Problem to solve: The answer must consist of every line in the records below that contains the string "while".

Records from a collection
_____

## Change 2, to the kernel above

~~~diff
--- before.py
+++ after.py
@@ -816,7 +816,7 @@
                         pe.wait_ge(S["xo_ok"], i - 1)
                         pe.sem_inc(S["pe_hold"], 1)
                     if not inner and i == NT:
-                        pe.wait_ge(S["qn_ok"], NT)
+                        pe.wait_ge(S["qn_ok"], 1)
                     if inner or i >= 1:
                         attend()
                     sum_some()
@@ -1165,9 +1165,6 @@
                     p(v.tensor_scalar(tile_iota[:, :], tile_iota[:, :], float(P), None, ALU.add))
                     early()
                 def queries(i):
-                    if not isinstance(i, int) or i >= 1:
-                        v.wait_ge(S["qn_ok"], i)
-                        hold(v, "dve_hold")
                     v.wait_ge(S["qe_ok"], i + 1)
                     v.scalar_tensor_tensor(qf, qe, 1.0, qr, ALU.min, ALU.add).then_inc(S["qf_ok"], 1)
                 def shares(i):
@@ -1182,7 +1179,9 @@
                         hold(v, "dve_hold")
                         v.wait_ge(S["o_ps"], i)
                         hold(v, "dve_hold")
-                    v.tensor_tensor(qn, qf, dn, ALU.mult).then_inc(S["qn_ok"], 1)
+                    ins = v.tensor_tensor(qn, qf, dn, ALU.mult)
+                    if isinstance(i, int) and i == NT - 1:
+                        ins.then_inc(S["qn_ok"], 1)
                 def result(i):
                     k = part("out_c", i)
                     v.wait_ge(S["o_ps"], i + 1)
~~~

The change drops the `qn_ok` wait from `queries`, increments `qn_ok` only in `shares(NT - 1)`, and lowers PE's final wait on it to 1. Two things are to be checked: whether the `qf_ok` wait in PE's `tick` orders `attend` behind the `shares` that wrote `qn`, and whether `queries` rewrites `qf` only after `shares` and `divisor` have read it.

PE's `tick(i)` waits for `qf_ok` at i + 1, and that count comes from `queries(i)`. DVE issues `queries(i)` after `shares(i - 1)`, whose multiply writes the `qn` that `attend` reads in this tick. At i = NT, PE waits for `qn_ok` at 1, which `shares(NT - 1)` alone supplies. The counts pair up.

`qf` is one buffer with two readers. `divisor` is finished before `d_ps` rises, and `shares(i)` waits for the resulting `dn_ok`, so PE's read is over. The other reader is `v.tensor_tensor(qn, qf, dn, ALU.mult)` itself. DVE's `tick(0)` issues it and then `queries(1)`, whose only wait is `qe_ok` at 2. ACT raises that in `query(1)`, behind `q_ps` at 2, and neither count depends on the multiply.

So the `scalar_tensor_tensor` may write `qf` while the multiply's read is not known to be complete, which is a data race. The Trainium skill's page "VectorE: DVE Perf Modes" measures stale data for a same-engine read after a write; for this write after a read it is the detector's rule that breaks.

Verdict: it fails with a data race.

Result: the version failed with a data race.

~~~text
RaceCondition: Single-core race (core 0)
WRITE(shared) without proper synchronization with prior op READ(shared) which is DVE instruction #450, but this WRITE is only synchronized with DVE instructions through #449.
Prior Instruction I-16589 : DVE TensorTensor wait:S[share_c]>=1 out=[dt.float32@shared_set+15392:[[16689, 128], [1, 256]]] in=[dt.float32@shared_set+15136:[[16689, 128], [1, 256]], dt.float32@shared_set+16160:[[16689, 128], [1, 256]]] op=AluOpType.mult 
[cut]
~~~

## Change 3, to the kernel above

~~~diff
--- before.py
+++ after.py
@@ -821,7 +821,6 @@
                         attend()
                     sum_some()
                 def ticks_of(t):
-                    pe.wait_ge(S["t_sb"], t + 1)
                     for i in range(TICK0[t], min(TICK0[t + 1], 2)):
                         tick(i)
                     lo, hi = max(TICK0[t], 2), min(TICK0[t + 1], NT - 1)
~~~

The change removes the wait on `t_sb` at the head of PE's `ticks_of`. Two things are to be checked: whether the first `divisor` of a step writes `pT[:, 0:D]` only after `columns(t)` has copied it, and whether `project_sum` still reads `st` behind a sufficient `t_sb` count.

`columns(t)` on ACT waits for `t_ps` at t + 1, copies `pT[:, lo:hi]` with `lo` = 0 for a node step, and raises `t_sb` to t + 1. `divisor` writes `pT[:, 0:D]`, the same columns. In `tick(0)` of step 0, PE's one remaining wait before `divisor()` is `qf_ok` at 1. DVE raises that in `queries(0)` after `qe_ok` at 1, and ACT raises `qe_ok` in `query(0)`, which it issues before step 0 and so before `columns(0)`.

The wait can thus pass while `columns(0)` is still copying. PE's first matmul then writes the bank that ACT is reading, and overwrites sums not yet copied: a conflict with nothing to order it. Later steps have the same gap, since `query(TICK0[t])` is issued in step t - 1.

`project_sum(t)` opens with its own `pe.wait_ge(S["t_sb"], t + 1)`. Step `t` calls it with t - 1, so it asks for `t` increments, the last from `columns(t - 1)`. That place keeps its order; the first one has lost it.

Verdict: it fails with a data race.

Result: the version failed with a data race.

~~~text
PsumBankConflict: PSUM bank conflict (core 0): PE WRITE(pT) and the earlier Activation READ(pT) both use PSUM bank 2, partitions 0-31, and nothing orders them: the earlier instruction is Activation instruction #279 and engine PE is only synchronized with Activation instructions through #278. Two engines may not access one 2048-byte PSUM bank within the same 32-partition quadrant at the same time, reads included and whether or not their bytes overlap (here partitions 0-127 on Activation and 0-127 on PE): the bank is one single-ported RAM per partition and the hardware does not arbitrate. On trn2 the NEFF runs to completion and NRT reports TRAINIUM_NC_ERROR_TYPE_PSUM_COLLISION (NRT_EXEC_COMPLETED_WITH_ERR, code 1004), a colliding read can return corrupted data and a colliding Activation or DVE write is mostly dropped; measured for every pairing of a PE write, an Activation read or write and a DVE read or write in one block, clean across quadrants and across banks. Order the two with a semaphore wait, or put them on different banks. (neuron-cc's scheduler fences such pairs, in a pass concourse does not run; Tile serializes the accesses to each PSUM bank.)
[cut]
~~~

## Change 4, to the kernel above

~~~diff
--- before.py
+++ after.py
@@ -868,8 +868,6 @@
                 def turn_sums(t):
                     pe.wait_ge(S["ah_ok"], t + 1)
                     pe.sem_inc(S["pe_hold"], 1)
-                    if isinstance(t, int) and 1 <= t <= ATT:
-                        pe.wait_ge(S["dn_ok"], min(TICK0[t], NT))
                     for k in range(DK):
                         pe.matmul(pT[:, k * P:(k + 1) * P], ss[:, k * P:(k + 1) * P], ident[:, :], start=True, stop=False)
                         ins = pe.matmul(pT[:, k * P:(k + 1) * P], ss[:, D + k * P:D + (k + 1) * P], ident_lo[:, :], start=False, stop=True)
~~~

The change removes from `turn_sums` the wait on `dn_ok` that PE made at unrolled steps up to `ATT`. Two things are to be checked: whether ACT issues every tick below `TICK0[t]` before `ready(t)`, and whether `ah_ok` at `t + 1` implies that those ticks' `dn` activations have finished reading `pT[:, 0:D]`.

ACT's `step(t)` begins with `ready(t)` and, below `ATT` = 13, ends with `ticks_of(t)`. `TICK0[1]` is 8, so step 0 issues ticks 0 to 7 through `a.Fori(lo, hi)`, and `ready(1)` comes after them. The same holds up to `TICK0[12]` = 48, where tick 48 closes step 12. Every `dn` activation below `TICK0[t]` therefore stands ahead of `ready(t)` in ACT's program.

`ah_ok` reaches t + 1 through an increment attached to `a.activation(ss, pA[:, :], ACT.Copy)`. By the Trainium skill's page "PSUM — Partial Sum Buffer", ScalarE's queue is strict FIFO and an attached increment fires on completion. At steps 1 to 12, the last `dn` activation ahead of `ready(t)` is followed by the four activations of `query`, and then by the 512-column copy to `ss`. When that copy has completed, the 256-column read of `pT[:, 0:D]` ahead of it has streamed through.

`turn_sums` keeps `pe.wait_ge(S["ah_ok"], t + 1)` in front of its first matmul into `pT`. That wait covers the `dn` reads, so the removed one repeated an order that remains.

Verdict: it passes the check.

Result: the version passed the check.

_____

Output of the task:
So the `scalar_tensor_tensor` may write `qf` while the multiply's read is not known to be complete, which is a data race. The Trainium skill's page "VectorE: DVE Perf Modes" measures stale data for a same-engine read after a write; for this write after a read it is the detector's rule that breaks.
The wait can thus pass while `columns(0)` is still copying. PE's first matmul then writes the bank that ACT is reading, and overwrites sums not yet copied: a conflict with nothing to order it. Later steps have the same gap, since `query(TICK0[t])` is issued in step t - 1.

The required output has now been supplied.